Segment Start: GIVEN ENTRIES

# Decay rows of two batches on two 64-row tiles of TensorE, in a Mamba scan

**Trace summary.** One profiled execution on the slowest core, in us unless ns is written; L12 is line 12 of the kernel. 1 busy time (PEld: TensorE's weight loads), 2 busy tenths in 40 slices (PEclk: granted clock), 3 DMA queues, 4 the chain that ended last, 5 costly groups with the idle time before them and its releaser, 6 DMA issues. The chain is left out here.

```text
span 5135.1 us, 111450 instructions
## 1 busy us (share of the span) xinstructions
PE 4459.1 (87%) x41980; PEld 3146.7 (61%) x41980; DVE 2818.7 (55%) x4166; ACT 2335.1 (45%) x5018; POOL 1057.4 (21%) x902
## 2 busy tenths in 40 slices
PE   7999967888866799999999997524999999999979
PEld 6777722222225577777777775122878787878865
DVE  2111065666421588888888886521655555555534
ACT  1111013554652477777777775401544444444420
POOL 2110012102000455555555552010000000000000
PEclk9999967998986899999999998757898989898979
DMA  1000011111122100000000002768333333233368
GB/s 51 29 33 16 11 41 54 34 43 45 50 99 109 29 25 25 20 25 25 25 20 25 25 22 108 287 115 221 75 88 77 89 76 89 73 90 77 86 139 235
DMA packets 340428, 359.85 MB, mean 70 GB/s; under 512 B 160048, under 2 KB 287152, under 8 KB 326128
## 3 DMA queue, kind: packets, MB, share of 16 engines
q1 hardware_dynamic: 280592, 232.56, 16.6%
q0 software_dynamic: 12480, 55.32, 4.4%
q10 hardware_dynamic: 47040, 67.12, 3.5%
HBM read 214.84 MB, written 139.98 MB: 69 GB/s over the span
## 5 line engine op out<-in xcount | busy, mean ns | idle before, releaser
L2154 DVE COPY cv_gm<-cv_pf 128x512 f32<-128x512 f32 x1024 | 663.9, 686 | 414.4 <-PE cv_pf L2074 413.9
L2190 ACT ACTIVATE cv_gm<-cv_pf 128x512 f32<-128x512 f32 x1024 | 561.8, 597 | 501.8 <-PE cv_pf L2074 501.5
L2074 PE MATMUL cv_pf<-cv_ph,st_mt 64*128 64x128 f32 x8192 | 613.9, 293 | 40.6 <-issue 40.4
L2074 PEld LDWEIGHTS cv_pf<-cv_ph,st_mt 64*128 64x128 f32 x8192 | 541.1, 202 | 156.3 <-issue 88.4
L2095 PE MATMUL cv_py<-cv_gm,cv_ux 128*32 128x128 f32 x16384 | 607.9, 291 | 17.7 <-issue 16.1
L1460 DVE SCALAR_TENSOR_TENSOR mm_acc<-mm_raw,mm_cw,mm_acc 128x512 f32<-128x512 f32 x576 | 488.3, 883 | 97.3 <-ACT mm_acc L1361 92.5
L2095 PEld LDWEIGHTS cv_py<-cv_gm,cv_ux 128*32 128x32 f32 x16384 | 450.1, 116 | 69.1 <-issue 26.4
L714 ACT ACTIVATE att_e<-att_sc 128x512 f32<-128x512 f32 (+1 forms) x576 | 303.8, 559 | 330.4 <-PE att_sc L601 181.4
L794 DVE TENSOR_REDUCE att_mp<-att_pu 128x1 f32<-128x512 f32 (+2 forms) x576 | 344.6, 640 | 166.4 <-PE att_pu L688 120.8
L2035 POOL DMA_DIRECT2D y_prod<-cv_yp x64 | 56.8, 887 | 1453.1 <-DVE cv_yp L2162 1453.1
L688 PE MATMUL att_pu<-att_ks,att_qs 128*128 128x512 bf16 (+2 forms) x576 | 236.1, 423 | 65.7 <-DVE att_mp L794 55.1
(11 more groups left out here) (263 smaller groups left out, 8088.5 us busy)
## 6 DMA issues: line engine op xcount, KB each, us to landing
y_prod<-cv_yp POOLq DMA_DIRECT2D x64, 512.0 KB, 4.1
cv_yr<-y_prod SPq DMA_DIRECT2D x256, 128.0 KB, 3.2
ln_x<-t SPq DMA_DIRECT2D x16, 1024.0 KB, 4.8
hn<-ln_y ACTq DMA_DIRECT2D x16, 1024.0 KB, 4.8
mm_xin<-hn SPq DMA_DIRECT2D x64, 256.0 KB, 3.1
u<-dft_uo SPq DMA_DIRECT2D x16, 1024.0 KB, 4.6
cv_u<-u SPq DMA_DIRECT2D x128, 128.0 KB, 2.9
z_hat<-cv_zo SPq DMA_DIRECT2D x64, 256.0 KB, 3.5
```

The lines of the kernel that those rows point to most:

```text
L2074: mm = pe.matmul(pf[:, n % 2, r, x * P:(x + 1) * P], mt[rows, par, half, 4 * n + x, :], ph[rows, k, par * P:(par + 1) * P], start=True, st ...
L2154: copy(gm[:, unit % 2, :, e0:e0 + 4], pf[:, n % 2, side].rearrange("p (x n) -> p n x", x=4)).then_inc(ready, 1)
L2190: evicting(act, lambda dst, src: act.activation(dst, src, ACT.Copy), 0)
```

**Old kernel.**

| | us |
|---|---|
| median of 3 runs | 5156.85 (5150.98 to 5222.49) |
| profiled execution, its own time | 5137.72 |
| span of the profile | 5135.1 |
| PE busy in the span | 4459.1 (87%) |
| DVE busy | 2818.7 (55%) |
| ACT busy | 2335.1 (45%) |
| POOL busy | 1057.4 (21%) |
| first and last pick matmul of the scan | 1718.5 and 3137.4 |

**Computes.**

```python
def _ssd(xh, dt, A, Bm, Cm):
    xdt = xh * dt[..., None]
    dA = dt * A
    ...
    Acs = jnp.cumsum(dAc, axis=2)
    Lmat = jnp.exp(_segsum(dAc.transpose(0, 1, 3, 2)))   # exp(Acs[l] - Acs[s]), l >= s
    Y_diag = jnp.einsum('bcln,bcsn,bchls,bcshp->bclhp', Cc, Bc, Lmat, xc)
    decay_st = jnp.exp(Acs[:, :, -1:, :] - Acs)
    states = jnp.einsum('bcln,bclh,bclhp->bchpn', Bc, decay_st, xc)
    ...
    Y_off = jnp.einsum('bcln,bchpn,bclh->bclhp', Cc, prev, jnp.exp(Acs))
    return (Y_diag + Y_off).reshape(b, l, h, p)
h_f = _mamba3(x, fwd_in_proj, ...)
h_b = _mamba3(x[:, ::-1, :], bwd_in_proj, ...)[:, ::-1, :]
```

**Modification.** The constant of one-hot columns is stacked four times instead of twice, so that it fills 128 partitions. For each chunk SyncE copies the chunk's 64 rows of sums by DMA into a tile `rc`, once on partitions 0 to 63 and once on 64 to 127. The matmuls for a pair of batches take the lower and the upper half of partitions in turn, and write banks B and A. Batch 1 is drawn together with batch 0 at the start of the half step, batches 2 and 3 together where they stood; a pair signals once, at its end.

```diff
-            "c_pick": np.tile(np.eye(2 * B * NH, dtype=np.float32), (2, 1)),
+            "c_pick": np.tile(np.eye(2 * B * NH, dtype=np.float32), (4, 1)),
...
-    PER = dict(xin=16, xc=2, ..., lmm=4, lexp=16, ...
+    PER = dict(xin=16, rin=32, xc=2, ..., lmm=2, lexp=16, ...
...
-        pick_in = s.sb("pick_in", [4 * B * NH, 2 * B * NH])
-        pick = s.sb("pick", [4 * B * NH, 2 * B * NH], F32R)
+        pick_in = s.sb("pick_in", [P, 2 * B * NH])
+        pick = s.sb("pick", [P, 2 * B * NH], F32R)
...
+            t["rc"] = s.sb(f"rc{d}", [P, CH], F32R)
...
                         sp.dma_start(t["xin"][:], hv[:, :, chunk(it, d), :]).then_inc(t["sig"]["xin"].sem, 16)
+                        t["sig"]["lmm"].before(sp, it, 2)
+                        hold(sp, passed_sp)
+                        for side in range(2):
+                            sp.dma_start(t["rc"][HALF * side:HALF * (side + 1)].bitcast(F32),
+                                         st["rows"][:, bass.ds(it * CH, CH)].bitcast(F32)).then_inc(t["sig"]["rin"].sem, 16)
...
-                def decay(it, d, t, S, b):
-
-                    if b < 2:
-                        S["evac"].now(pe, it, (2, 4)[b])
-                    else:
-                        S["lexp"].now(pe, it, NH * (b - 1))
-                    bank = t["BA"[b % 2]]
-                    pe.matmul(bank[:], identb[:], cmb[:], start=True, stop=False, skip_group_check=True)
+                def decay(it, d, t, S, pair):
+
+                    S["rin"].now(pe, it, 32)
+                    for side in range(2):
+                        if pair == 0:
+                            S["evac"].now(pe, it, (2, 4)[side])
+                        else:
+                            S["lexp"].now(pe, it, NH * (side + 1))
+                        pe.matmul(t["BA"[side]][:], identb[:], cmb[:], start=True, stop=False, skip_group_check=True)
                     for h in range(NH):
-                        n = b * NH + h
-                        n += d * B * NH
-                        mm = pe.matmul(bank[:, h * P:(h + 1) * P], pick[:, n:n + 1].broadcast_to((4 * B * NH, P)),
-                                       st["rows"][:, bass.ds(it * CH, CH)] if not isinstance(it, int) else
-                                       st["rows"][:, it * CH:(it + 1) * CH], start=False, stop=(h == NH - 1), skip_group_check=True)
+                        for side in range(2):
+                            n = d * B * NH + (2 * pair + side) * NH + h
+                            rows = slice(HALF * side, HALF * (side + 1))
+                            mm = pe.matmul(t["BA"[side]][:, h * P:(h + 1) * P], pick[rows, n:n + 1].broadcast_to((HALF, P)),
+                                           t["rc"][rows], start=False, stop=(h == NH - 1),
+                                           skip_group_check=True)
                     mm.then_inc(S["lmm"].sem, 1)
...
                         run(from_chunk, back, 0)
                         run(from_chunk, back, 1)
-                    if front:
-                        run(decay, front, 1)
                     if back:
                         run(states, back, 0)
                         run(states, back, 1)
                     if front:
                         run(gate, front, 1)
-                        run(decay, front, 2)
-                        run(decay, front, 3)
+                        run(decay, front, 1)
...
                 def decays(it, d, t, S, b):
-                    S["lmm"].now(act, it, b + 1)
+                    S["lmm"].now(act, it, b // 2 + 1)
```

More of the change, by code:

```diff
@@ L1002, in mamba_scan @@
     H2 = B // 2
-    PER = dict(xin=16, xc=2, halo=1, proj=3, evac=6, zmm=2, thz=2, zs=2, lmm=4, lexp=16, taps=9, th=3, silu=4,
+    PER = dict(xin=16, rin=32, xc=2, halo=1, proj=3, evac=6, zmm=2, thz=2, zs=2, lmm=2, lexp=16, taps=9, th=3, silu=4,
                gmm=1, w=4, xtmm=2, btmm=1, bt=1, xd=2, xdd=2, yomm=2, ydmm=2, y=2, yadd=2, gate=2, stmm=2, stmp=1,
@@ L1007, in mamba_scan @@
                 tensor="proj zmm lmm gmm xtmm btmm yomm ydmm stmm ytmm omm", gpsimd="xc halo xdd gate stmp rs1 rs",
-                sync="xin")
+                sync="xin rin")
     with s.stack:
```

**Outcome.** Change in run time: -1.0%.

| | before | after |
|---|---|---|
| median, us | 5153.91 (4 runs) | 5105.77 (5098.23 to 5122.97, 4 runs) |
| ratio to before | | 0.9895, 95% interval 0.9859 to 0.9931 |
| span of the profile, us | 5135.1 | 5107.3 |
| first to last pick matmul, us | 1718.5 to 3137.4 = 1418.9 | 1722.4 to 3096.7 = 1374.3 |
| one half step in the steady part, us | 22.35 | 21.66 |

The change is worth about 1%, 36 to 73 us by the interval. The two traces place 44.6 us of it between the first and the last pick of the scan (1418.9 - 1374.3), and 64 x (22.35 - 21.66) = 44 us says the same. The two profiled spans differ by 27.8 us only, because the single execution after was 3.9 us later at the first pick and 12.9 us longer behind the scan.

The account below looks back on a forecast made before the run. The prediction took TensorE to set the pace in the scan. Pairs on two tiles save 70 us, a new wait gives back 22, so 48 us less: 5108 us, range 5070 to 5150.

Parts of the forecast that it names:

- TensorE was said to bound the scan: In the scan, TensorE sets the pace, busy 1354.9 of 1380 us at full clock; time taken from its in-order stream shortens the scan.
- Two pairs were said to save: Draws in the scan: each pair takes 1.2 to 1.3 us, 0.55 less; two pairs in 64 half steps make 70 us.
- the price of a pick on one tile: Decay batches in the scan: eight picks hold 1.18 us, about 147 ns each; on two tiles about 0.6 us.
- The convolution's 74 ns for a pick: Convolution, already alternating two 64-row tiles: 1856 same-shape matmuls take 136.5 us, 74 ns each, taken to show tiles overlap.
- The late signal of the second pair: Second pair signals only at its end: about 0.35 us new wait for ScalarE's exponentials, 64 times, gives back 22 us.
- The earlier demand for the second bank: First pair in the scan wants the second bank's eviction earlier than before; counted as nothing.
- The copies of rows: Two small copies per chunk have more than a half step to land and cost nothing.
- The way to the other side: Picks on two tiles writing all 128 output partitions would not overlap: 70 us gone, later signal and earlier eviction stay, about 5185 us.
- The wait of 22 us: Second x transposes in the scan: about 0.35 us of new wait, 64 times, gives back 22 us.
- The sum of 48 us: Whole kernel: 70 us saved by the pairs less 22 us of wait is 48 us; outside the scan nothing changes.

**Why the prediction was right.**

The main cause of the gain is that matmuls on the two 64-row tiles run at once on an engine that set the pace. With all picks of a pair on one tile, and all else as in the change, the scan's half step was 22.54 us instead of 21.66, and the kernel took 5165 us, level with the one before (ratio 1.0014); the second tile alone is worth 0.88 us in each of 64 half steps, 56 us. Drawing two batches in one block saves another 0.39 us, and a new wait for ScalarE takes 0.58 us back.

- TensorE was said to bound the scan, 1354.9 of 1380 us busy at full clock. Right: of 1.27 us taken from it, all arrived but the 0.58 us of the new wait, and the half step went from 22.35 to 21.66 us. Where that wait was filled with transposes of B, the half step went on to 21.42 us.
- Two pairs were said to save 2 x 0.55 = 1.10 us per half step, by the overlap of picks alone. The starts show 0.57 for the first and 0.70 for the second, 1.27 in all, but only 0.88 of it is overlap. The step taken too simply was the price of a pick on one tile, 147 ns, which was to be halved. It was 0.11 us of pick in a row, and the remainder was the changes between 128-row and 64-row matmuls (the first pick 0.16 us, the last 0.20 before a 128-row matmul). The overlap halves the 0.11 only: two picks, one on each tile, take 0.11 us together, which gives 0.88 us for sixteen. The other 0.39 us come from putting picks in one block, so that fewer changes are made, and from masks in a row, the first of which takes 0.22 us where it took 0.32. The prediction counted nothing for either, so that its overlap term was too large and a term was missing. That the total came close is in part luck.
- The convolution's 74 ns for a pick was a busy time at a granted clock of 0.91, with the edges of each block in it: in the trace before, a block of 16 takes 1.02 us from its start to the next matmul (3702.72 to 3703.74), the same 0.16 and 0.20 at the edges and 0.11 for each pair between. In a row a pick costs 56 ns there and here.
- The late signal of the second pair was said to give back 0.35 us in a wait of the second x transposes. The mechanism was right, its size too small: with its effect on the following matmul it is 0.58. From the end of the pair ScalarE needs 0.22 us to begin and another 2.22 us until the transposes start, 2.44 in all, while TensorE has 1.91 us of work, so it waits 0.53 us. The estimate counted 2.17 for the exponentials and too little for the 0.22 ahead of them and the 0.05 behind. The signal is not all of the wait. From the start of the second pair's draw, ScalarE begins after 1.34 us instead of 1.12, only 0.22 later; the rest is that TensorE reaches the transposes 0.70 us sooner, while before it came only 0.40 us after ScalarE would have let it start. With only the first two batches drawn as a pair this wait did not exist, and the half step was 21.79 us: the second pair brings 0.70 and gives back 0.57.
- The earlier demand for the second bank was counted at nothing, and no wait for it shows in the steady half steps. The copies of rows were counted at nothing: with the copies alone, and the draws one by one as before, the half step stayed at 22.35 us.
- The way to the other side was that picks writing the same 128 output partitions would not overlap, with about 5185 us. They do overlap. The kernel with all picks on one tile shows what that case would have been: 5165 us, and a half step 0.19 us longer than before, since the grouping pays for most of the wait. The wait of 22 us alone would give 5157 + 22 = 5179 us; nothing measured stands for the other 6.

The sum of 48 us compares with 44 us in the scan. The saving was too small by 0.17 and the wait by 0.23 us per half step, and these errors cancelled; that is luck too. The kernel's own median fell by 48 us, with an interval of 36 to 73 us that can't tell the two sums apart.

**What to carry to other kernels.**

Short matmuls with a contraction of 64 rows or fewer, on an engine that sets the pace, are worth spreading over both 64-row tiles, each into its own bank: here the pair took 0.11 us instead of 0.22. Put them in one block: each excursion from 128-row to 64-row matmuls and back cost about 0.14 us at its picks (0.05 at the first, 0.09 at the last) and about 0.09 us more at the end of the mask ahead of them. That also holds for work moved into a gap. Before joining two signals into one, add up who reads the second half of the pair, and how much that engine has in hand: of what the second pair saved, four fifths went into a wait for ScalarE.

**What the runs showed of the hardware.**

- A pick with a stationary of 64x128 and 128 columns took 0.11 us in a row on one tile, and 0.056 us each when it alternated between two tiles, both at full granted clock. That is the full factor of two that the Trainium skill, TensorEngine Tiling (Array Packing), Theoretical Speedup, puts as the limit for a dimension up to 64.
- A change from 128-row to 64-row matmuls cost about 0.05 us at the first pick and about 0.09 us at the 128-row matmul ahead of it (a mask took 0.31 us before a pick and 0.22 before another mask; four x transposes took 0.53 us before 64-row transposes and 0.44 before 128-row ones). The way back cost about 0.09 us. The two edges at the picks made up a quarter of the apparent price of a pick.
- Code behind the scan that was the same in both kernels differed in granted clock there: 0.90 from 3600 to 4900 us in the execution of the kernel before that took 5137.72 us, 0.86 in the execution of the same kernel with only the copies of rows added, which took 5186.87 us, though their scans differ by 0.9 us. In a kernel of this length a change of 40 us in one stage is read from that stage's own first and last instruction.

Segment End: GIVEN ENTRIES

ABOUT THIS EXERCISE:
Find the word "left" in the entries above, then copy each line that holds it.

EXERCISE RESULT:
**Trace summary.** One profiled execution on the slowest core, in us unless ns is written; L12 is line 12 of the kernel. 1 busy time (PEld: TensorE's weight loads), 2 busy tenths in 40 slices (PEclk: granted clock), 3 DMA queues, 4 the chain that ended last, 5 costly groups with the idle time before them and its releaser, 6 DMA issues. The chain is left out here.
(11 more groups left out here) (263 smaller groups left out, 8088.5 us busy)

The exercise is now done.